Seed text → Predict next word

Probability distribution of possible next words.

Read input (does not have to be purely text, could be any input including sound, images).

Helpful is input and output are real numbers; as therefore can do calculus and gradients.

Lookup Table

Create a lookup table, associating each word with others words in the same context, such as in the same sentence.
- Encode the position of a word in the context.
- Are there nouns at specific positions?
- For each word, are there any adjectives in certain positions, in front of the word?
Determine what is the probability of that word being the next word, from the list of possible words.
Use back-propagation to adjust weights.

Weights = which words are associated with other words.

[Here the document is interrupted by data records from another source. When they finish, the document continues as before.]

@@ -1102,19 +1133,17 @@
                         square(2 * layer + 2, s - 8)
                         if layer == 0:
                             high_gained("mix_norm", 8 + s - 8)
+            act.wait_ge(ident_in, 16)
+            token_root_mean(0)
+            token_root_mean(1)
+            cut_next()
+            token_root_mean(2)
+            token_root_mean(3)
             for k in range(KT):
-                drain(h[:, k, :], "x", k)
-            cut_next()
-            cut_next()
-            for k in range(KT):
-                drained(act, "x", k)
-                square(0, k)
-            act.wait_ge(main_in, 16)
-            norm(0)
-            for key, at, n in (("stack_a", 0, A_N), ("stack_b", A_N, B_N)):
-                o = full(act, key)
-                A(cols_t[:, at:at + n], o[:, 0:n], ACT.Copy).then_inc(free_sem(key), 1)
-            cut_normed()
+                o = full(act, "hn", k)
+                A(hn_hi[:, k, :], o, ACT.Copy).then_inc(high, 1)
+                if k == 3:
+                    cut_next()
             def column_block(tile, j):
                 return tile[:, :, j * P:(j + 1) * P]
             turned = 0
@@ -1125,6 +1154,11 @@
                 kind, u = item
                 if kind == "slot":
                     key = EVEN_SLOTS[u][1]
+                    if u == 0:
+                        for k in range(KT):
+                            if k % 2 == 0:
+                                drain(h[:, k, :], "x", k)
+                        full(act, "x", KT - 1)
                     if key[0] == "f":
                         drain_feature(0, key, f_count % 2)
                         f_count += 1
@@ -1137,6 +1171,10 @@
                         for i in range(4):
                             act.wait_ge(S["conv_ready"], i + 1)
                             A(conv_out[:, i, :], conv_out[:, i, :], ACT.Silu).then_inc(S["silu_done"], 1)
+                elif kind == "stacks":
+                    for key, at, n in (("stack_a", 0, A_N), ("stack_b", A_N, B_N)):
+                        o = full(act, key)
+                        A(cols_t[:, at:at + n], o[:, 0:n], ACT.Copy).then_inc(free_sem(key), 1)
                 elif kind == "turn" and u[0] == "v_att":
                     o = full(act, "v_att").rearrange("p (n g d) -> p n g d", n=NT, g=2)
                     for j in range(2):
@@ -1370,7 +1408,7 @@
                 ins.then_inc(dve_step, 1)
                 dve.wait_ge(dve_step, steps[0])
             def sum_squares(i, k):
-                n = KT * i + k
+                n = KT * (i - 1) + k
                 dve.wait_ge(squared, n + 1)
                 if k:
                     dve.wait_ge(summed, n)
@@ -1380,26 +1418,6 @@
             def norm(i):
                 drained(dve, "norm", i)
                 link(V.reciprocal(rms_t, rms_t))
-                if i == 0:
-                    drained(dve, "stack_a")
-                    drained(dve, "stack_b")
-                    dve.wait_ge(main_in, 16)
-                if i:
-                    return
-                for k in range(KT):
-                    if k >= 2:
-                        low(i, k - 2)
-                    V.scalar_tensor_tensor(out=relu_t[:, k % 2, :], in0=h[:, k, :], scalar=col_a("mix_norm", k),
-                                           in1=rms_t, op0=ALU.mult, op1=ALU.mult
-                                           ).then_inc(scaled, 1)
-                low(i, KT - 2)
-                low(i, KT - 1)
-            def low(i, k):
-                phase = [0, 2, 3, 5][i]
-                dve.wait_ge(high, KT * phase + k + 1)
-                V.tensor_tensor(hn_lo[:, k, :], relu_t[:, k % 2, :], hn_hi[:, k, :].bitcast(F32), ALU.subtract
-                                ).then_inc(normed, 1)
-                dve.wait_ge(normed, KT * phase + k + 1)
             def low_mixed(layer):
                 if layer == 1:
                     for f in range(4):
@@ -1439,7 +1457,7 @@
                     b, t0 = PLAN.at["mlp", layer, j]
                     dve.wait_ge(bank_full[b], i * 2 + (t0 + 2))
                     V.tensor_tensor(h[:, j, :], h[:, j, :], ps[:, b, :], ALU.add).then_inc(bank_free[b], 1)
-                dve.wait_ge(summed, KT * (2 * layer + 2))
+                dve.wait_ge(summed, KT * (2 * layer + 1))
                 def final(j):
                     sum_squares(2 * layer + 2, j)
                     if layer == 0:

Bigger numbers matter more.
Smaller numbers are unrelated; matter less.
Use dot.product; as cheaper
- v1 * w1 = v1w1
- v1w1 + v2w2 + v3w3 = dot.product
  - Measures whether this points in the same direction.
    - Positive value means it points (aligns).
    - Zero means it is perpendicular (unrelated).
    - Negative value means it is opposit.

Activation

Use softmax
- Converts weights to all be between zero and one; and add up to one.

Aim for low cost; in determining the next word.

cost formula is: cost = -log(probability).
- A low cost, close to zero, is where the probability is closer to one.
- A low probability (i.e. not predicting the next word), increases cost very steeply.
There is a cost per word, but same applies to entire network.
- Cost of entire network will be sum or avg of each word cost.